PROBLEM TO WORK ON — Report each line of the listing below that holds "True".

STORED DATA —
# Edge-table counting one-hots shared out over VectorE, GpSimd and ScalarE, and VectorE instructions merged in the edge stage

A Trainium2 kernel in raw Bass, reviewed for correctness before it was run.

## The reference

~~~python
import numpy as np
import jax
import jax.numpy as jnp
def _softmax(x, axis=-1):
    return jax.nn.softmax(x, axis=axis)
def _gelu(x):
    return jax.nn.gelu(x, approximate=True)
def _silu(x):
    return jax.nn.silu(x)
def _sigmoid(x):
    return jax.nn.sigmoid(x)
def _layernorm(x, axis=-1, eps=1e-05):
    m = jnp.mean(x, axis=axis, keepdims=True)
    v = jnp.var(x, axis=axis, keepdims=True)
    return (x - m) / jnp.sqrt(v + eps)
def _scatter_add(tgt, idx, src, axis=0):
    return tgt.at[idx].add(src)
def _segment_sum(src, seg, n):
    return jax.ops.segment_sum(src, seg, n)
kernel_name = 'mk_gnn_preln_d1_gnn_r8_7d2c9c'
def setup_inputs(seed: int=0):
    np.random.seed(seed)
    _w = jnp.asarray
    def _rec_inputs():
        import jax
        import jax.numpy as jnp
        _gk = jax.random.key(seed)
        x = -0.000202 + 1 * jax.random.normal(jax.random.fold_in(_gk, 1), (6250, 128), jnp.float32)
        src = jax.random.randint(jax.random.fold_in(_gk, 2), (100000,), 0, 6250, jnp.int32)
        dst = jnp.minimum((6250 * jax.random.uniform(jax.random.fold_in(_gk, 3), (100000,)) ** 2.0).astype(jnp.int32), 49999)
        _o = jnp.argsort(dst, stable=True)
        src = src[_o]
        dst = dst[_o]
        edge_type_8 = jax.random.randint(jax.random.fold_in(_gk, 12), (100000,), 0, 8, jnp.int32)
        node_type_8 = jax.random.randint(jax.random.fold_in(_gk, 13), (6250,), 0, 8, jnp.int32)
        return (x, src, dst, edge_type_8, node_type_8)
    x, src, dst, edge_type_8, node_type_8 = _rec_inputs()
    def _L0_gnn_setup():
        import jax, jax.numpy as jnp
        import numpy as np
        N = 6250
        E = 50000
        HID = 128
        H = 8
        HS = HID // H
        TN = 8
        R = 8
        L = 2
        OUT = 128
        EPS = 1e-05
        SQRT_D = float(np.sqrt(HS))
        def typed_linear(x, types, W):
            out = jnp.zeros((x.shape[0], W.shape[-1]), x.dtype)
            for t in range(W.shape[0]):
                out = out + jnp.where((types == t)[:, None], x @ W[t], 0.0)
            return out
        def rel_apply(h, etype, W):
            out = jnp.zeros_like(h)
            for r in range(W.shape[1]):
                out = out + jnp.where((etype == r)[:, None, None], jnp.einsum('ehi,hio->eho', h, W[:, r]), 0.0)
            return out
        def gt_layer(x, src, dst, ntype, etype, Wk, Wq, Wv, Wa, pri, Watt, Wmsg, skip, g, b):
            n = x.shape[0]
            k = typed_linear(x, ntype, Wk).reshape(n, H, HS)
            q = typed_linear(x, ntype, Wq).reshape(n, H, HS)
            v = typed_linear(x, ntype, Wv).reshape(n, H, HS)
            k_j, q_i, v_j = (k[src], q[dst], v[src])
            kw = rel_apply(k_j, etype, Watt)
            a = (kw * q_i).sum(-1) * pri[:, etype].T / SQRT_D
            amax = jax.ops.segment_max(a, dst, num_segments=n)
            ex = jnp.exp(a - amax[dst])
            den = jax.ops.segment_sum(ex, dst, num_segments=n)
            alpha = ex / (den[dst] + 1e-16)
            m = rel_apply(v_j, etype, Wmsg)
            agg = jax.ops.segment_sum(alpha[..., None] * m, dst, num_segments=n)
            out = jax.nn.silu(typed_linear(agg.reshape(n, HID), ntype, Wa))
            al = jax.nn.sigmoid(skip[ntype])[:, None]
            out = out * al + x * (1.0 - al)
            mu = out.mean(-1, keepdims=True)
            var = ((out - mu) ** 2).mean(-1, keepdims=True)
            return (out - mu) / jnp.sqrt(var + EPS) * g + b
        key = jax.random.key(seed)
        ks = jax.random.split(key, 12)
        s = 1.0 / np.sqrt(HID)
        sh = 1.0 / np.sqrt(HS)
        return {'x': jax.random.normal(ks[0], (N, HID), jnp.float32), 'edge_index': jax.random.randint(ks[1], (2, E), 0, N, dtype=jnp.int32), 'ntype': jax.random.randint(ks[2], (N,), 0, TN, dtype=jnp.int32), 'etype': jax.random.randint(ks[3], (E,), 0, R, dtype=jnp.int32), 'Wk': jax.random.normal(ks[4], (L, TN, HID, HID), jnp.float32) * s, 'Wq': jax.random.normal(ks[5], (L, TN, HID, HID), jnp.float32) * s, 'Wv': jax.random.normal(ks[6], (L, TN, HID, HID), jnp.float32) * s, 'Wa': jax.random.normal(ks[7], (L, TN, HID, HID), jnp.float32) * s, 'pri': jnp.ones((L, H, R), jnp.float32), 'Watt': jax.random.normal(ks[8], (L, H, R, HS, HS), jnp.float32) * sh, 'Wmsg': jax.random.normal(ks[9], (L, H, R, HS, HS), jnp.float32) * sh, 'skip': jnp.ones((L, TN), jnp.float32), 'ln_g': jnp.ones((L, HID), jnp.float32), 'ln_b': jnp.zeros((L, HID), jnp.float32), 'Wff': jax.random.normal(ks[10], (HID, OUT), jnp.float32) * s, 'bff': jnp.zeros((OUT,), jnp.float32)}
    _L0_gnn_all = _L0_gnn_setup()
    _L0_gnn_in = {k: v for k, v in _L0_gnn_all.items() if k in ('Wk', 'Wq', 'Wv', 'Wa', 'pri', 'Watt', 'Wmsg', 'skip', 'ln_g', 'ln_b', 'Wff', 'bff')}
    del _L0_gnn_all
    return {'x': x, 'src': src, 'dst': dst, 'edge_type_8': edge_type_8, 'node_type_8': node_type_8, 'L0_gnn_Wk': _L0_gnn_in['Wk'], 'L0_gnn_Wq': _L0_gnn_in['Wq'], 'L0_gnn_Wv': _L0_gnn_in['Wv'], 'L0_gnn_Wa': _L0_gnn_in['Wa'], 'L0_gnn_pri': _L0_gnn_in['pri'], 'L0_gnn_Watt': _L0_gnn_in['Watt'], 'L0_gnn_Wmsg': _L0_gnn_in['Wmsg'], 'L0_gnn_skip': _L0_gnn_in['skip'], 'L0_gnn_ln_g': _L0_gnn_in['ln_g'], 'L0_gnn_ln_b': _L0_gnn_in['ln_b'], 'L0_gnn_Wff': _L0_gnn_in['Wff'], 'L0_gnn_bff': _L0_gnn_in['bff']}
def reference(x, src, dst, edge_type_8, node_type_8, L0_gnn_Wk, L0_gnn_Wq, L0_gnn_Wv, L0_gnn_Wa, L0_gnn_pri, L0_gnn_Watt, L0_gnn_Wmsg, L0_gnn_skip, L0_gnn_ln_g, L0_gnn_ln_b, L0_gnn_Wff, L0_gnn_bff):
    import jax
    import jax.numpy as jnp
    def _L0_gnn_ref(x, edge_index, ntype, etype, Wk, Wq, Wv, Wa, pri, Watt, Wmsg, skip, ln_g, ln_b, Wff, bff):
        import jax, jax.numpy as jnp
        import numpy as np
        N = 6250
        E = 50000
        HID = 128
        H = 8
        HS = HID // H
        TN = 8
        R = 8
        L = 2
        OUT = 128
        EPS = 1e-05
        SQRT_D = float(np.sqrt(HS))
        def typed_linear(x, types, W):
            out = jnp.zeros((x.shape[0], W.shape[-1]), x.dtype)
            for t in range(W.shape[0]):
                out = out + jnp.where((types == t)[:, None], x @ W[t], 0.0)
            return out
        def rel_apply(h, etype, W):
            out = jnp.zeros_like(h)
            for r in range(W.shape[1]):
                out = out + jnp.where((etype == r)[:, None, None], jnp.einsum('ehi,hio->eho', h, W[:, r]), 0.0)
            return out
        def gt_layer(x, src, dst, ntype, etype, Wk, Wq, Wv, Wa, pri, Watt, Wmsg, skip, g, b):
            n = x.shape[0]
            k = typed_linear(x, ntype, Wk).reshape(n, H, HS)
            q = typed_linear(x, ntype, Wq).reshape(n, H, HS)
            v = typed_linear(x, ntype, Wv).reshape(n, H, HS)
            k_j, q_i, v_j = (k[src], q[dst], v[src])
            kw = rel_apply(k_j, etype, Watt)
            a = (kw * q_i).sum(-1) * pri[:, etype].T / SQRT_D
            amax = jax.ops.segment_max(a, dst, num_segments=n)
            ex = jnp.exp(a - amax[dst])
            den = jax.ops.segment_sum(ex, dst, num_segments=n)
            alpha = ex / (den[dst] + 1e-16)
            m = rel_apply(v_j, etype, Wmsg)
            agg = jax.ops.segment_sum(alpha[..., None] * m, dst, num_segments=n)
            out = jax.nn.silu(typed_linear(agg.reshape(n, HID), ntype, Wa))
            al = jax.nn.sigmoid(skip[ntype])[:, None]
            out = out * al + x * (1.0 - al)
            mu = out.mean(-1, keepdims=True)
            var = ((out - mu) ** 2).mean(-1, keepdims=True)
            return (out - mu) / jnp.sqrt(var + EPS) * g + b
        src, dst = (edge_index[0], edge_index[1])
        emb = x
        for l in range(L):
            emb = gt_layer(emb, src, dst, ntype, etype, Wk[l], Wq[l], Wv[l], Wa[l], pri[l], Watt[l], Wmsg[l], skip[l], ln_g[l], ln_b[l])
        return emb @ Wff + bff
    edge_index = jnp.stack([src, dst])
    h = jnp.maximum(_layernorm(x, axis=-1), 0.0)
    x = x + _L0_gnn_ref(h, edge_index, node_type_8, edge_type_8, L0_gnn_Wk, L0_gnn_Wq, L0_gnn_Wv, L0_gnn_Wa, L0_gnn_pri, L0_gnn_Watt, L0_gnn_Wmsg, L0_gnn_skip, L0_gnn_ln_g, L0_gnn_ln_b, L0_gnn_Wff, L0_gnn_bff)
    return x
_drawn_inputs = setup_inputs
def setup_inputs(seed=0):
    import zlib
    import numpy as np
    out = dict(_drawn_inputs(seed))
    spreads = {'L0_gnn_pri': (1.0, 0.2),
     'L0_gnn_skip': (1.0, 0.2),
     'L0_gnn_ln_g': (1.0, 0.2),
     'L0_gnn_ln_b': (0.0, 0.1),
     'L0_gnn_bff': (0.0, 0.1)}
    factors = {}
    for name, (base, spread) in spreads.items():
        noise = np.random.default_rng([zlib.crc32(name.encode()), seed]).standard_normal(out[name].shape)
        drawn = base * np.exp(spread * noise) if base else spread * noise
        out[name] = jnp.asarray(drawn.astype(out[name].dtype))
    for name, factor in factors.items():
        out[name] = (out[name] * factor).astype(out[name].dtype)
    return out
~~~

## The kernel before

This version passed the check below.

RESPONSE BELOW —
    return jax.nn.gelu(x, approximate=True)
    m = jnp.mean(x, axis=axis, keepdims=True)
    v = jnp.var(x, axis=axis, keepdims=True)
        _o = jnp.argsort(dst, stable=True)
            mu = out.mean(-1, keepdims=True)
            var = ((out - mu) ** 2).mean(-1, keepdims=True)
            mu = out.mean(-1, keepdims=True)
            var = ((out - mu) ** 2).mean(-1, keepdims=True)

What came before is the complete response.